= Work to complete =
I need the lines below from the one with "normalise(0, b + 1)" down to the one with "cast(0, c, g)" reproduced exactly, both ends included, and nothing else.

= Provided entries =

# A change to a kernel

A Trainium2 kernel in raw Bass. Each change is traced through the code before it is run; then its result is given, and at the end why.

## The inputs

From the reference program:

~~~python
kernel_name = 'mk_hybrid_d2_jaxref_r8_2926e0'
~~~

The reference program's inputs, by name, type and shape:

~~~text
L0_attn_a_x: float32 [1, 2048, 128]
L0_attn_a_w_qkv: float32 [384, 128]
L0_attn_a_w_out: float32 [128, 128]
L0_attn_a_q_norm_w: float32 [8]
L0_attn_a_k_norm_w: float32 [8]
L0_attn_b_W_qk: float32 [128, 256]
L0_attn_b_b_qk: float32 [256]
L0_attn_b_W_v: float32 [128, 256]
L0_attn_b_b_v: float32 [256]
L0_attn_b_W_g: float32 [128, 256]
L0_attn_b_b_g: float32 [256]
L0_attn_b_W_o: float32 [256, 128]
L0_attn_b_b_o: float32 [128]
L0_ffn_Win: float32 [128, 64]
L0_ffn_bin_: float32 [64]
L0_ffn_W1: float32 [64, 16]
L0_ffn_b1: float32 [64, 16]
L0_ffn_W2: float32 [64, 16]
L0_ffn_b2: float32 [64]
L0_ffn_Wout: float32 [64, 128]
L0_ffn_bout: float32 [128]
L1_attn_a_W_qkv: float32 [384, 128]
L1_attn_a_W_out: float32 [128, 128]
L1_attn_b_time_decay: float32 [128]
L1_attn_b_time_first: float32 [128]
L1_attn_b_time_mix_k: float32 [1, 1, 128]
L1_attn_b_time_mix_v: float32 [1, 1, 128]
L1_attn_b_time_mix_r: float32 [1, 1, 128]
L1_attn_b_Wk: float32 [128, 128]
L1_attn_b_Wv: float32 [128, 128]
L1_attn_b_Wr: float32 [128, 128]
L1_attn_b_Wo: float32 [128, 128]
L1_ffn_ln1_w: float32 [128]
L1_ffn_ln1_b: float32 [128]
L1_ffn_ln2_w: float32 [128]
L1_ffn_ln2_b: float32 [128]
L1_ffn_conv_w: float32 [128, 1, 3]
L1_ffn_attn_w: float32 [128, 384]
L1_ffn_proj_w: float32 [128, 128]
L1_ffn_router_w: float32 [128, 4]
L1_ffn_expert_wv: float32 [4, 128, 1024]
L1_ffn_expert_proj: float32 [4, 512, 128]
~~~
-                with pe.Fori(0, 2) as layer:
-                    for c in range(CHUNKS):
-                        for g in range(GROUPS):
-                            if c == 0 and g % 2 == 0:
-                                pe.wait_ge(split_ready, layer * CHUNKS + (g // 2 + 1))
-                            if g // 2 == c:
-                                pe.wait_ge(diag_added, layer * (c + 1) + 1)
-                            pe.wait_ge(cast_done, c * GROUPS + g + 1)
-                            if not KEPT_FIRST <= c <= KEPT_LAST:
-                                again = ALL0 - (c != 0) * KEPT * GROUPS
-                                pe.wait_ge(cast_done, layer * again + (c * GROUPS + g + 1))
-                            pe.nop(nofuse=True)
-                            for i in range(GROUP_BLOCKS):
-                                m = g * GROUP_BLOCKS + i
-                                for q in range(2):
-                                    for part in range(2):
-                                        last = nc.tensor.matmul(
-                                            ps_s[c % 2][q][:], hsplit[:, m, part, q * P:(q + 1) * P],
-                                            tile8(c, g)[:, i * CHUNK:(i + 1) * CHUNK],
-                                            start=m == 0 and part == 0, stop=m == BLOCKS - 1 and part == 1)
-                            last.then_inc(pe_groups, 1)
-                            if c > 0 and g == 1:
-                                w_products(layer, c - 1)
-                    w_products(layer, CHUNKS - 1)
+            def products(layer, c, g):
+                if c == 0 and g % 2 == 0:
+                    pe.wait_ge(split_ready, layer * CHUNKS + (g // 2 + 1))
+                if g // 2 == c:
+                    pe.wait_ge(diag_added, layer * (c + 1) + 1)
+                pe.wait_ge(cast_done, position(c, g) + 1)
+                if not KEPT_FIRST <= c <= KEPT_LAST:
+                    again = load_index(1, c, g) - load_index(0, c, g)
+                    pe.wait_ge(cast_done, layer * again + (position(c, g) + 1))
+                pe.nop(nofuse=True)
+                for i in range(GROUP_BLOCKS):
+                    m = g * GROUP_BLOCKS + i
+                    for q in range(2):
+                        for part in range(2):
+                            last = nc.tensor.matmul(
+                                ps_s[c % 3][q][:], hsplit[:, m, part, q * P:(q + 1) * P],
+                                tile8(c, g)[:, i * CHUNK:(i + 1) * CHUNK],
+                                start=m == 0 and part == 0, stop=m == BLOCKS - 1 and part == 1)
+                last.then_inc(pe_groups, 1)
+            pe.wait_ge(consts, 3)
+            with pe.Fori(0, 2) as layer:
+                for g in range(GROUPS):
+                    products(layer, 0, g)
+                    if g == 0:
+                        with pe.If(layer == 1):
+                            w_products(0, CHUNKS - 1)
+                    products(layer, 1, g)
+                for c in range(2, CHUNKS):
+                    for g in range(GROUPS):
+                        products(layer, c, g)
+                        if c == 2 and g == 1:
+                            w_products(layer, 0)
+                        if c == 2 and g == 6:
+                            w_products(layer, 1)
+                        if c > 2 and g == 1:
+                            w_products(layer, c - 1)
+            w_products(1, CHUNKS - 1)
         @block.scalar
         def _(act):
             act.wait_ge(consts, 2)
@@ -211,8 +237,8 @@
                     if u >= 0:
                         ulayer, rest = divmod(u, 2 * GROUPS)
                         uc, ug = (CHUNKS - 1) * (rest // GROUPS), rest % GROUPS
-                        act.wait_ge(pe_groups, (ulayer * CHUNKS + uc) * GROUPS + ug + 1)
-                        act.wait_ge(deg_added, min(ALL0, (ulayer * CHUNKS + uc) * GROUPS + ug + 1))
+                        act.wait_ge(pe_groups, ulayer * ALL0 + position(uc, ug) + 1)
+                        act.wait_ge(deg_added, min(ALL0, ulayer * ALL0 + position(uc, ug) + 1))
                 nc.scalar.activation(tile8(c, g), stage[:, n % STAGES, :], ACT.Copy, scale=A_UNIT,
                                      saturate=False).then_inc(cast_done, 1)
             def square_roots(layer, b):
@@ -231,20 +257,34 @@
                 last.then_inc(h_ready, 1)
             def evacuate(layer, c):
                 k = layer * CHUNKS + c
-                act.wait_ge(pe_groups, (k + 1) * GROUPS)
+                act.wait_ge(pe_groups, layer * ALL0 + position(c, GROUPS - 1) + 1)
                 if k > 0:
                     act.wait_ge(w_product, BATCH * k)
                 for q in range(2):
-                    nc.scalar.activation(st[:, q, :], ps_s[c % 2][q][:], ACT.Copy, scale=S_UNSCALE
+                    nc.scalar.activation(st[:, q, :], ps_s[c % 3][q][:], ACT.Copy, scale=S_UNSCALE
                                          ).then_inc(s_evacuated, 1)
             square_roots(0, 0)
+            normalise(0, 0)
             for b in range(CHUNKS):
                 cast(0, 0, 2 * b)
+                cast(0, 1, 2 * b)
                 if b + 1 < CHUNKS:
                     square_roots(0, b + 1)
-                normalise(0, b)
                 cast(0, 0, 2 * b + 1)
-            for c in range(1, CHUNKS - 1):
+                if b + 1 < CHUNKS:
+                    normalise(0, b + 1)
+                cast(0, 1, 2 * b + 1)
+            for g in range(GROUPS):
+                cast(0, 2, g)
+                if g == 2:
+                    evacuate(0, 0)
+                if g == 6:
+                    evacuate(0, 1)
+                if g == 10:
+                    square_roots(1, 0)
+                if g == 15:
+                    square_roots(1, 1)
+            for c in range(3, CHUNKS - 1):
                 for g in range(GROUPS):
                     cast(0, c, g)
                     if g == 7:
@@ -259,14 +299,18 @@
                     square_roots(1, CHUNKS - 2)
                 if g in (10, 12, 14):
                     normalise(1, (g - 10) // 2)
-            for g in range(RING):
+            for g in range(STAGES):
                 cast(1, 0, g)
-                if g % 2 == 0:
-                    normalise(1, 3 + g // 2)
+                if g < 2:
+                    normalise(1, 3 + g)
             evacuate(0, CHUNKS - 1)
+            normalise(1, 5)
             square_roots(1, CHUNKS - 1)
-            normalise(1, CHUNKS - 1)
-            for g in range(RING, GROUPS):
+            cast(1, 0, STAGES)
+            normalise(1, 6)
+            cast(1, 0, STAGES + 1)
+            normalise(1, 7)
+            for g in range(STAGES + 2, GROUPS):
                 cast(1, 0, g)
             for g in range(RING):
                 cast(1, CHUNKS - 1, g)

= Result of this exercise =
+                    normalise(0, b + 1)
+                cast(0, 1, 2 * b + 1)
+            for g in range(GROUPS):
+                cast(0, 2, g)
+                if g == 2:
+                    evacuate(0, 0)
+                if g == 6:
+                    evacuate(0, 1)
+                if g == 10:
+                    square_roots(1, 0)
+                if g == 15:
+                    square_roots(1, 1)
+            for c in range(3, CHUNKS - 1):
                 for g in range(GROUPS):
                     cast(0, c, g)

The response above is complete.